Stored data entries:
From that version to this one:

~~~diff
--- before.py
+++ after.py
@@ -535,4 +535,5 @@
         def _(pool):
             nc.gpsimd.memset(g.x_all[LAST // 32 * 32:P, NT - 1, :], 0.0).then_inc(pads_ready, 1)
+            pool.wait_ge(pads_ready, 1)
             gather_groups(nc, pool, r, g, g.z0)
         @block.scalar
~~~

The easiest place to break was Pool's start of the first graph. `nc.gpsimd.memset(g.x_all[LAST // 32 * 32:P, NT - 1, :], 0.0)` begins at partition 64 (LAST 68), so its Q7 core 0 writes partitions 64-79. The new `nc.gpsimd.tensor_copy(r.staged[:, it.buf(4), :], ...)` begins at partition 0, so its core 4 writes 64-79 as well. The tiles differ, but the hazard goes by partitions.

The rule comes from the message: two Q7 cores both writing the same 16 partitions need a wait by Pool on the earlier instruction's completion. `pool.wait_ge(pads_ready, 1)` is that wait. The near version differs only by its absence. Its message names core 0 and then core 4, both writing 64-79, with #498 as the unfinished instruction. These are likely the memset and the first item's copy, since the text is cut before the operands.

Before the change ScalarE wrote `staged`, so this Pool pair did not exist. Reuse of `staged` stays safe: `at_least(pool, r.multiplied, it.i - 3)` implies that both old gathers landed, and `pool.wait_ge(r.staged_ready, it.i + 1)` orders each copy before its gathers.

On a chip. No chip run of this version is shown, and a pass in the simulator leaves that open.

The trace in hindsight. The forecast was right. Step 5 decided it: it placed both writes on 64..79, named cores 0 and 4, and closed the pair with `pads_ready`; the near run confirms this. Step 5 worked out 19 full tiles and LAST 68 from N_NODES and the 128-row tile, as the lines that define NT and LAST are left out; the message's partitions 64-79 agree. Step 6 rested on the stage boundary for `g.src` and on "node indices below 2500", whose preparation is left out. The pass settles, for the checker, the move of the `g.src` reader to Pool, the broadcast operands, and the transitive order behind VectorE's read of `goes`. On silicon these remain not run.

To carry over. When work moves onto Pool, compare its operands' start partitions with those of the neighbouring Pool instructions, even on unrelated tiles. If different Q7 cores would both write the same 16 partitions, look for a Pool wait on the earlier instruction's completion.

* * *

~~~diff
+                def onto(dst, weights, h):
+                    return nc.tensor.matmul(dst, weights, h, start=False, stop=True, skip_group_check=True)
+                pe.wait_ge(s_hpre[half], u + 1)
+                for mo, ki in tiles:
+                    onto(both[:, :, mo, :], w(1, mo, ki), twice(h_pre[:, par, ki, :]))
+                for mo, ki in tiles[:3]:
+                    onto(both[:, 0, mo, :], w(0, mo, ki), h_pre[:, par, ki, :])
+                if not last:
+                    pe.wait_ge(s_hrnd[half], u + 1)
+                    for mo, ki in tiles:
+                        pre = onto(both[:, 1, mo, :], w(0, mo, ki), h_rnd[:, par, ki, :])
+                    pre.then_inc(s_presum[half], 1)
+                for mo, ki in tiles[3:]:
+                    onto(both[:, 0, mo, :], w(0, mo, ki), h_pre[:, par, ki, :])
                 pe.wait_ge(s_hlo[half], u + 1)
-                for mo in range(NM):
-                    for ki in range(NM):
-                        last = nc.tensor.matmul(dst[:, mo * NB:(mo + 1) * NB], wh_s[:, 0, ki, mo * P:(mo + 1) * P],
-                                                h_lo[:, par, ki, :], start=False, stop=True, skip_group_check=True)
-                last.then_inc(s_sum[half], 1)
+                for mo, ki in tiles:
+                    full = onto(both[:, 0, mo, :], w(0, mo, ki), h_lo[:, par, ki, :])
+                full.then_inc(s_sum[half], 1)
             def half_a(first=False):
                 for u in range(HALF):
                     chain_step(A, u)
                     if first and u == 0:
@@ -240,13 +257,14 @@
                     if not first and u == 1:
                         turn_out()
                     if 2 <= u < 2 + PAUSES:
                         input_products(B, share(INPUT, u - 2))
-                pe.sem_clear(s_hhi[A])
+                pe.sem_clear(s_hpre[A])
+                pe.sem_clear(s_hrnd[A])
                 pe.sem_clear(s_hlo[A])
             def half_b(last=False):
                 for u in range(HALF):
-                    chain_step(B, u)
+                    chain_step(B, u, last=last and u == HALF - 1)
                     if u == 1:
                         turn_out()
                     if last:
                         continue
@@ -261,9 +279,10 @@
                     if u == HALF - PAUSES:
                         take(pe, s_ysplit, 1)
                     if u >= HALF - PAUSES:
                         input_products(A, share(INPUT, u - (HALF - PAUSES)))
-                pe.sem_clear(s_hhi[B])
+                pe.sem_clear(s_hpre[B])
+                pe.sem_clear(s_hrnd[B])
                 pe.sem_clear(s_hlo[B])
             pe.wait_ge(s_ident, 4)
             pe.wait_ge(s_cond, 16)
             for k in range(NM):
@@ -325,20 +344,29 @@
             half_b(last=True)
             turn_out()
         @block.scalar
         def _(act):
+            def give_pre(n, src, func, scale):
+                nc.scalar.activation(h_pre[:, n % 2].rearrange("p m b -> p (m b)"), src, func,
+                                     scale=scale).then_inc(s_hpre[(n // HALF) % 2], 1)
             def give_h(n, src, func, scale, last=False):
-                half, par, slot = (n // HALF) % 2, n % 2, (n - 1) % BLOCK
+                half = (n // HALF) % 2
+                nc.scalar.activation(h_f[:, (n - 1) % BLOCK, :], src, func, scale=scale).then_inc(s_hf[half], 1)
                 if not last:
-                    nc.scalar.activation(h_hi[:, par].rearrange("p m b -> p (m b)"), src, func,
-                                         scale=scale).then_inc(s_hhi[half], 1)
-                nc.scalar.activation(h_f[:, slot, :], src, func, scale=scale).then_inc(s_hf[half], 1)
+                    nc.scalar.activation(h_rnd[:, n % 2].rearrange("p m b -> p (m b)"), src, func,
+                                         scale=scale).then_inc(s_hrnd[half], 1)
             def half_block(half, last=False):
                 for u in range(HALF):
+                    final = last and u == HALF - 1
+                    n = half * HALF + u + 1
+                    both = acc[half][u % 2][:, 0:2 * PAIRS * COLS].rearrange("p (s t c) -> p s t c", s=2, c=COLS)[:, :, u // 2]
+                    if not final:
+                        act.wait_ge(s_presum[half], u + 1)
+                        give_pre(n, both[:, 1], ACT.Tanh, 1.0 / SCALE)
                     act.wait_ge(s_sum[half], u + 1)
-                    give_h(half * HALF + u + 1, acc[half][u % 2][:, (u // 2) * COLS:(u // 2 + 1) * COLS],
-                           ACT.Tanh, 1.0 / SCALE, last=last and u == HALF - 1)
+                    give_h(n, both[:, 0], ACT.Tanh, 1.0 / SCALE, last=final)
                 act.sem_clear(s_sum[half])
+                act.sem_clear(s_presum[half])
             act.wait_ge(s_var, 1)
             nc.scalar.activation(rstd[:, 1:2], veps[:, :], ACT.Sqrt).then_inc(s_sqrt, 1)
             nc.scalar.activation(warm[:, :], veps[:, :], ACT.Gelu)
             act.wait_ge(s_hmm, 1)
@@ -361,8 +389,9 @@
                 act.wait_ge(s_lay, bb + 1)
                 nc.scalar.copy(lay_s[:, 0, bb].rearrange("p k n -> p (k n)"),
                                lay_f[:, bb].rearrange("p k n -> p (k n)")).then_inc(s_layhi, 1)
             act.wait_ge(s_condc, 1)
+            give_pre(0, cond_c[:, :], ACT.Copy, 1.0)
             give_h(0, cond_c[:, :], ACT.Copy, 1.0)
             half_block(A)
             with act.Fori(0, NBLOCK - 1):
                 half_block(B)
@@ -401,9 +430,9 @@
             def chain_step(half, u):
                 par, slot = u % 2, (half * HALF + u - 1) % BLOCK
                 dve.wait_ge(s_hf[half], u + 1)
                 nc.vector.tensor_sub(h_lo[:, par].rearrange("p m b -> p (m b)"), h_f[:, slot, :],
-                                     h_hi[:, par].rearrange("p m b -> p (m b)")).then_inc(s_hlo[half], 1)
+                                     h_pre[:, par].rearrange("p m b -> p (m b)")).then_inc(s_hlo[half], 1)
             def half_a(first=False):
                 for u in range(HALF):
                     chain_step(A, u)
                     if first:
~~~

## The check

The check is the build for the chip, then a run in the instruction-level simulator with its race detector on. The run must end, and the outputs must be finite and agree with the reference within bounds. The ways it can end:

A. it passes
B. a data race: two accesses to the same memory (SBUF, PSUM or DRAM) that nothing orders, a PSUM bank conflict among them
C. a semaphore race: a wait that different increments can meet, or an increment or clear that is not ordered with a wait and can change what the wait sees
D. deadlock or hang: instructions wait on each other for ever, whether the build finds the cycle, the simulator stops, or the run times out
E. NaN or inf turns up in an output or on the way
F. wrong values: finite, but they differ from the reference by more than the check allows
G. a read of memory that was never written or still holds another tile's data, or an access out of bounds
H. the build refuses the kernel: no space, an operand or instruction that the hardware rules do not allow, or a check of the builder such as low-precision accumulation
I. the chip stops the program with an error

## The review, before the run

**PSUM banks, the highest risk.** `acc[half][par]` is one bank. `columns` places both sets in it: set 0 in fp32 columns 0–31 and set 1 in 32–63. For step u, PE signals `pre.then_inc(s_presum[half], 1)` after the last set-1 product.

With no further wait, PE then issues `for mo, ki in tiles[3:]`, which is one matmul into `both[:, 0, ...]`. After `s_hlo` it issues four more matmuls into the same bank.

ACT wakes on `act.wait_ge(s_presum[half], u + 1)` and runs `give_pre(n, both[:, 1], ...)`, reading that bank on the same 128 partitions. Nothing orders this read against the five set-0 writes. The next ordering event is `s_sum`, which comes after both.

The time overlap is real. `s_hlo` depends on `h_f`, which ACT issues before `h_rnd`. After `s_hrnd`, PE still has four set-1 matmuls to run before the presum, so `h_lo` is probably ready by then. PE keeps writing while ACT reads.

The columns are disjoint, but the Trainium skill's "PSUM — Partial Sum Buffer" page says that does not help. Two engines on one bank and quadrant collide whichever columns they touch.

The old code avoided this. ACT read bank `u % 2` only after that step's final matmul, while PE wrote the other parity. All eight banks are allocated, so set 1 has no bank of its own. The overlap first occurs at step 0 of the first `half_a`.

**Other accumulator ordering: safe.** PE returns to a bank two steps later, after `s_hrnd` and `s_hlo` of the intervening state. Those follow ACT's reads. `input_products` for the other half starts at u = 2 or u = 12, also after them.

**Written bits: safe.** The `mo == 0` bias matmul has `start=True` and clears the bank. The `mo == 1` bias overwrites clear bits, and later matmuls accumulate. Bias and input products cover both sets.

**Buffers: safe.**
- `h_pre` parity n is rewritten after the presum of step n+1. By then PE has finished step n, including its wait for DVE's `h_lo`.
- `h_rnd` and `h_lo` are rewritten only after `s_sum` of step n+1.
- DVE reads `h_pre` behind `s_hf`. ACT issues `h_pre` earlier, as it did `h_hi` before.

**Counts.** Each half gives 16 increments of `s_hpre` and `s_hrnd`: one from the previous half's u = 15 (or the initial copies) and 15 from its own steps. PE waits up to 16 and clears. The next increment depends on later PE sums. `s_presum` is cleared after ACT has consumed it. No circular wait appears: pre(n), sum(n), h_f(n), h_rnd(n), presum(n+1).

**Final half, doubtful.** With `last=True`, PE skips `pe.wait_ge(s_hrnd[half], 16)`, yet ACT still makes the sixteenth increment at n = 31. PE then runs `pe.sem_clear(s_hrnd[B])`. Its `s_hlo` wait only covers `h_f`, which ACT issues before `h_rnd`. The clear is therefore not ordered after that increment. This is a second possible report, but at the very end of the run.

==

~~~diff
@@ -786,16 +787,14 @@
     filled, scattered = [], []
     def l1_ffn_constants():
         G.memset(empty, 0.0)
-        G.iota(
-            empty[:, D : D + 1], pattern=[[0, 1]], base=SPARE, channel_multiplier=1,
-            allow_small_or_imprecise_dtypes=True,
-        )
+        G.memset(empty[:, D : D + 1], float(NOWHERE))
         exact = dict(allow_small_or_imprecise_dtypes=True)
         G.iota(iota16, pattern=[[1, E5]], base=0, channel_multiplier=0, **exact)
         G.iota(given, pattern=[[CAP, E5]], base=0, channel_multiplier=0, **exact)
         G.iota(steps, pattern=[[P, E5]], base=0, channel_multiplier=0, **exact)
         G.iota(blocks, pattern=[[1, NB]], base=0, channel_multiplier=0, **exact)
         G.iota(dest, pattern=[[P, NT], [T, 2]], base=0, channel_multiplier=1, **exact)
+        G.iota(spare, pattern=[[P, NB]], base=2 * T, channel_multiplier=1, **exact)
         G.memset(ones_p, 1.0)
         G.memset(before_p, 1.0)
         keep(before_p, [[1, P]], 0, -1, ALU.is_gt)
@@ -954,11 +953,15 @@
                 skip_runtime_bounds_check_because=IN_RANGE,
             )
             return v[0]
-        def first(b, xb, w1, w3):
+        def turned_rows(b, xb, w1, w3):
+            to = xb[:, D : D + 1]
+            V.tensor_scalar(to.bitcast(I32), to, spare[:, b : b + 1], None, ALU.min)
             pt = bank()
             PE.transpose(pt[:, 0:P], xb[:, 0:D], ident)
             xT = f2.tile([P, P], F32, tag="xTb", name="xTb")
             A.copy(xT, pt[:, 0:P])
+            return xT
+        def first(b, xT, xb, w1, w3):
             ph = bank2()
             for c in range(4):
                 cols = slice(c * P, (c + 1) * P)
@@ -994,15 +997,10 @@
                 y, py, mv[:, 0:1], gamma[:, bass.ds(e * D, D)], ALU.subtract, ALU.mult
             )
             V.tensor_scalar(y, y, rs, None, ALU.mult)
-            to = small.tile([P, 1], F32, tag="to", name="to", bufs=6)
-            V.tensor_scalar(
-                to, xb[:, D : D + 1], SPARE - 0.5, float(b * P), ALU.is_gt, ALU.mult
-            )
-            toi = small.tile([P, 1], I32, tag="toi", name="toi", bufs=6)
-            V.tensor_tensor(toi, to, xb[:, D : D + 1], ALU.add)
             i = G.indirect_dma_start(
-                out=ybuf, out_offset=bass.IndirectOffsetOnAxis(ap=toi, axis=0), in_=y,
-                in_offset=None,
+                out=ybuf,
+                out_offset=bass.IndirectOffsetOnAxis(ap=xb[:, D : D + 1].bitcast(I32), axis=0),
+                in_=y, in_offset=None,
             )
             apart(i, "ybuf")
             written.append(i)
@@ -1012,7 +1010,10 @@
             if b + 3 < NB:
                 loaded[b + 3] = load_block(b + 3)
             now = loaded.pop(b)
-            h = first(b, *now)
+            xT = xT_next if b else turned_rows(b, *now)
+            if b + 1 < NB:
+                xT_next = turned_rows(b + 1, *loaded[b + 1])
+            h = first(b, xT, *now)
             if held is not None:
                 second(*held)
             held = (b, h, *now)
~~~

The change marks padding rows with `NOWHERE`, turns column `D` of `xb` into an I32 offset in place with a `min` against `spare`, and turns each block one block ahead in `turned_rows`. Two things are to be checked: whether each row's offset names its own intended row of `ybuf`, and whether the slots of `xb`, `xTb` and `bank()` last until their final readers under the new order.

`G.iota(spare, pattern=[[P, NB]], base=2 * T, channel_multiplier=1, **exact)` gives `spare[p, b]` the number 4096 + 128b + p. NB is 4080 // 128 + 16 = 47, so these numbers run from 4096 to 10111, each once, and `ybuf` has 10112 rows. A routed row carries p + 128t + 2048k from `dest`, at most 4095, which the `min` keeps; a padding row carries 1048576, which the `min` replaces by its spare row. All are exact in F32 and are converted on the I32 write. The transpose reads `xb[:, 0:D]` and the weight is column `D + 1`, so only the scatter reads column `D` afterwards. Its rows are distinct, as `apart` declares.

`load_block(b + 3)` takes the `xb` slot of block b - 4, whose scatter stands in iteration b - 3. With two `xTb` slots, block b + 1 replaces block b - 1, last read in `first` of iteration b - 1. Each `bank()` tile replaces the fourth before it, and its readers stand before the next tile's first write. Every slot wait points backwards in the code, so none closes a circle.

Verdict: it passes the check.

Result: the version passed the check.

REQUIREMENT →
Scan the lines above for the word "replaces". Return each one that has it.

SOLUTION TO THIS EXERCISE →
`G.iota(spare, pattern=[[P, NB]], base=2 * T, channel_multiplier=1, **exact)` gives `spare[p, b]` the number 4096 + 128b + p. NB is 4080 // 128 + 16 = 47, so these numbers run from 4096 to 10111, each once, and `ybuf` has 10112 rows. A routed row carries p + 128t + 2048k from `dest`, at most 4095, which the `min` keeps; a padding row carries 1048576, which the `min` replaces by its spare row. All are exact in F32 and are converted on the I32 write. The transpose reads `xb[:, 0:D]` and the weight is column `D + 1`, so only the scatter reads column `D` afterwards. Its rows are distinct, as `apart` declares.
`load_block(b + 3)` takes the `xb` slot of block b - 4, whose scatter stands in iteration b - 3. With two `xTb` slots, block b + 1 replaces block b - 1, last read in `first` of iteration b - 1. Each `bank()` tile replaces the fourth before it, and its readers stand before the next tile's first write. Every slot wait points backwards in the code, so none closes a circle.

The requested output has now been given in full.